(YOUR INSTRUCTIONS) Below are some records; output exactly the lines from the line with "before the clear." to the line with "7. Scratch in", both ends kept, and nothing more.

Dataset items
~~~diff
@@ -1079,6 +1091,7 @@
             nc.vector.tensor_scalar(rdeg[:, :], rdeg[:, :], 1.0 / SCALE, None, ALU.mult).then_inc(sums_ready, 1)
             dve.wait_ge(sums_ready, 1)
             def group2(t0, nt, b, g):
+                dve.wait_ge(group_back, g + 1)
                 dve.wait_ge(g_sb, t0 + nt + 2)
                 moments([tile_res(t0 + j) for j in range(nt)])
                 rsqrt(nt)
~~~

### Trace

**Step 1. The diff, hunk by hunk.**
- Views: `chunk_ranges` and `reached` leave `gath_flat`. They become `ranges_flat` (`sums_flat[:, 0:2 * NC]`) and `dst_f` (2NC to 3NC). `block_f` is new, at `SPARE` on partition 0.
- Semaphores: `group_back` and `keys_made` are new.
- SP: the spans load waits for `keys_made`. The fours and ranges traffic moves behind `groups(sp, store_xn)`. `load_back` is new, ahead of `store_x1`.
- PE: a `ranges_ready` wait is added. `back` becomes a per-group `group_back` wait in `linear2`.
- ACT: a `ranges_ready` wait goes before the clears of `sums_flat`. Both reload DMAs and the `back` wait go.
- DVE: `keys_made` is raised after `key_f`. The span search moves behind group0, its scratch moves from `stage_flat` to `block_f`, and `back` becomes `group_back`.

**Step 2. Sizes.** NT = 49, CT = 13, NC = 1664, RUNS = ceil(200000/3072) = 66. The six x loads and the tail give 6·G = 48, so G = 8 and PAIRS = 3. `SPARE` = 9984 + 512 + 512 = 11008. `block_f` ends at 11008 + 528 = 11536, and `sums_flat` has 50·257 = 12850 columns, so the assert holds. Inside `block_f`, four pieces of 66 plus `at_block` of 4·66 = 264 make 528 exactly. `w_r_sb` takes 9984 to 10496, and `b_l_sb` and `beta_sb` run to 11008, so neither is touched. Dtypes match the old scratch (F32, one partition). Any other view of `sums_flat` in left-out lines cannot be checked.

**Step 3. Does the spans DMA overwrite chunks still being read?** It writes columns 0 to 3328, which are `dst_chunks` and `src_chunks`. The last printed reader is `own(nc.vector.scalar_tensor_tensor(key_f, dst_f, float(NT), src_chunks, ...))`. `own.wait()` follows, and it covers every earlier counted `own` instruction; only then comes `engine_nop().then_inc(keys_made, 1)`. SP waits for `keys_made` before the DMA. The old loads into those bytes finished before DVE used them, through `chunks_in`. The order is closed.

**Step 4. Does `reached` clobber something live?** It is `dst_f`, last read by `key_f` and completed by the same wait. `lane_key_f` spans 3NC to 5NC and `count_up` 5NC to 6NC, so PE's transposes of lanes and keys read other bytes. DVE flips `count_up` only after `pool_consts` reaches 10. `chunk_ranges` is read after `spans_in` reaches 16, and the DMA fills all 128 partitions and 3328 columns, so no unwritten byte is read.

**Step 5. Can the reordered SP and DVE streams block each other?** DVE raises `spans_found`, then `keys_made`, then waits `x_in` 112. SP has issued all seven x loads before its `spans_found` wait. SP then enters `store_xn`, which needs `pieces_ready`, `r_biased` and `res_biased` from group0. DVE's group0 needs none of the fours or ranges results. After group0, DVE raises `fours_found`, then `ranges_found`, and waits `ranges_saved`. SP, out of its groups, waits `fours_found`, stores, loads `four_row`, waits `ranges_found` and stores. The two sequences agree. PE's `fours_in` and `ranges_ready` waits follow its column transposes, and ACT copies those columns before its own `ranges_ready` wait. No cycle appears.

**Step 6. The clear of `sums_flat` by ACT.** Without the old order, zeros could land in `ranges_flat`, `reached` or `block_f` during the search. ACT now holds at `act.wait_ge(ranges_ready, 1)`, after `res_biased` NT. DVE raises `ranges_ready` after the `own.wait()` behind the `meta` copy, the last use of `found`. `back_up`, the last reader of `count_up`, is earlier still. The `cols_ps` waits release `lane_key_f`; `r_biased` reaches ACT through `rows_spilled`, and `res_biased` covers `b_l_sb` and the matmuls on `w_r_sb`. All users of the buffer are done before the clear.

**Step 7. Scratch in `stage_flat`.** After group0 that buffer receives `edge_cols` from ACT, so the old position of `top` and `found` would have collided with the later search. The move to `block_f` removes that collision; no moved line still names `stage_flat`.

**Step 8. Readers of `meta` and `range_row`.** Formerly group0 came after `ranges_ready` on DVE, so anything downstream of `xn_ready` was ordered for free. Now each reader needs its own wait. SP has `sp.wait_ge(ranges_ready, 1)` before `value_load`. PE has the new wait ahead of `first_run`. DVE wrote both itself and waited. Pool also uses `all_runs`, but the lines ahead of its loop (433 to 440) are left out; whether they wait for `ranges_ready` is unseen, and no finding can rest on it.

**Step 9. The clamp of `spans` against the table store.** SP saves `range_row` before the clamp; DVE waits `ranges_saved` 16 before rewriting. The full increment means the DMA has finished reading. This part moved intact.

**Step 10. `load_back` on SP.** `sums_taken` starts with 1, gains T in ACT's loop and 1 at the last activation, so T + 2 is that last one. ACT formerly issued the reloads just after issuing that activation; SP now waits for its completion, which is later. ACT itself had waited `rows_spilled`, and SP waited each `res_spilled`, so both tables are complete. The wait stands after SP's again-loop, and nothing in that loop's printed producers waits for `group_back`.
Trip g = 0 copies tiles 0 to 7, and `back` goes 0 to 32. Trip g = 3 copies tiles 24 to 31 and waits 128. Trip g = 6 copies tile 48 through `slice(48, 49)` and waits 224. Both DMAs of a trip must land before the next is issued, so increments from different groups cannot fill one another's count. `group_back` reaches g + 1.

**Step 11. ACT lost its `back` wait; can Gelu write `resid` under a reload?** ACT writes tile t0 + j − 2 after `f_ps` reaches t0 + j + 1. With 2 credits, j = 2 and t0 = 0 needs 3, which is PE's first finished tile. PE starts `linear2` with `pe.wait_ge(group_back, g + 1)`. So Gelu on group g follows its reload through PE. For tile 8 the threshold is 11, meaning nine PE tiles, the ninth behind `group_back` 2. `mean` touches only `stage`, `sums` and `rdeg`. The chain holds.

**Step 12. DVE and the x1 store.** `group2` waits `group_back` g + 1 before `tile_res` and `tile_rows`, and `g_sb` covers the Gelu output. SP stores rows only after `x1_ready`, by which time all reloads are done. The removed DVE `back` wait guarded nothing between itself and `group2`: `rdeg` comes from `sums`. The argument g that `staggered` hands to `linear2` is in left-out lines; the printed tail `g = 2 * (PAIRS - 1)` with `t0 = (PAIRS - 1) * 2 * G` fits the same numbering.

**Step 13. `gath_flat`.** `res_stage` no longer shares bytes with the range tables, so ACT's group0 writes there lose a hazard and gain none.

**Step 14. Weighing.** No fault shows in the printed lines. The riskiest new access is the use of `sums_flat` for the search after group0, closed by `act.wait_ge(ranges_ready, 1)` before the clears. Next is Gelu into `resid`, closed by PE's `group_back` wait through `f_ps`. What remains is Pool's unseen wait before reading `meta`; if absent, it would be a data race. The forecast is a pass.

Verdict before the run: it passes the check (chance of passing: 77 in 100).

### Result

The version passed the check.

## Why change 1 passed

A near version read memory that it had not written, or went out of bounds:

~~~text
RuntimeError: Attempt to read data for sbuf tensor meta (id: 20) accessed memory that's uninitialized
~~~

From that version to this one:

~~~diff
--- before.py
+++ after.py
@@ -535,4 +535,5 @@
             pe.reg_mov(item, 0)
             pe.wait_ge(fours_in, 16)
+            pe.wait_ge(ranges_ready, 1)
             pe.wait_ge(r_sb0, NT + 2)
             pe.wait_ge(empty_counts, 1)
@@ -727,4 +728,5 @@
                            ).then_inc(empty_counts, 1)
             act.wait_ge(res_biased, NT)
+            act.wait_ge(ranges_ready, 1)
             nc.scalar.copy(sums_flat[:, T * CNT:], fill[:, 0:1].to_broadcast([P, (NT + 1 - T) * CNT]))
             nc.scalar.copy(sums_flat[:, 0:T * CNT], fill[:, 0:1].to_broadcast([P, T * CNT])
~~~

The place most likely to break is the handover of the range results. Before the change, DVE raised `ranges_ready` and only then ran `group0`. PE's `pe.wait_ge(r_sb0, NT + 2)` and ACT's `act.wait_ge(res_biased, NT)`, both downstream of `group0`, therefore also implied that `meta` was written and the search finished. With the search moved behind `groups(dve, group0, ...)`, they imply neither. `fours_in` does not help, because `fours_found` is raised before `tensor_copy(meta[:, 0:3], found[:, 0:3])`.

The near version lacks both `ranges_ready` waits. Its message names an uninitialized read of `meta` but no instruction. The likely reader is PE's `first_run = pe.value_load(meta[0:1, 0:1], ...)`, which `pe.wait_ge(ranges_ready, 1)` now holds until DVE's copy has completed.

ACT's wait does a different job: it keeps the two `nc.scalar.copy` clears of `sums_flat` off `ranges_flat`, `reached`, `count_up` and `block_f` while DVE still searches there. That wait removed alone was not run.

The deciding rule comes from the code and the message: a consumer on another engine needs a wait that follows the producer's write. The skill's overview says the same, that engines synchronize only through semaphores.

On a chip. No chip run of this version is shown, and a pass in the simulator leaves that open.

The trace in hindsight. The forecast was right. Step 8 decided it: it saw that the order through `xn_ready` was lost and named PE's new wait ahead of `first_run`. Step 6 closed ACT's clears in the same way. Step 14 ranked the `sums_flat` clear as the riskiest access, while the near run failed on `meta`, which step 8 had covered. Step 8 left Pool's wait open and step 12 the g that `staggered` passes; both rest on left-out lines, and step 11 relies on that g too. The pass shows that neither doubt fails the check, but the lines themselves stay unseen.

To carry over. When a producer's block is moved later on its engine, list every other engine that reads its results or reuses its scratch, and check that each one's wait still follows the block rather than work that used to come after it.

(YOUR RESPONSE)
**Step 6. The clear of `sums_flat` by ACT.** Without the old order, zeros could land in `ranges_flat`, `reached` or `block_f` during the search. ACT now holds at `act.wait_ge(ranges_ready, 1)`, after `res_biased` NT. DVE raises `ranges_ready` after the `own.wait()` behind the `meta` copy, the last use of `found`. `back_up`, the last reader of `count_up`, is earlier still. The `cols_ps` waits release `lane_key_f`; `r_biased` reaches ACT through `rows_spilled`, and `res_biased` covers `b_l_sb` and the matmuls on `w_r_sb`. All users of the buffer are done before the clear.

**Step 7. Scratch in `stage_flat`.** After group0 that buffer receives `edge_cols` from ACT, so the old position of `top` and `found` would have collided with the later search. The move to `block_f` removes that collision; no moved line still names `stage_flat`.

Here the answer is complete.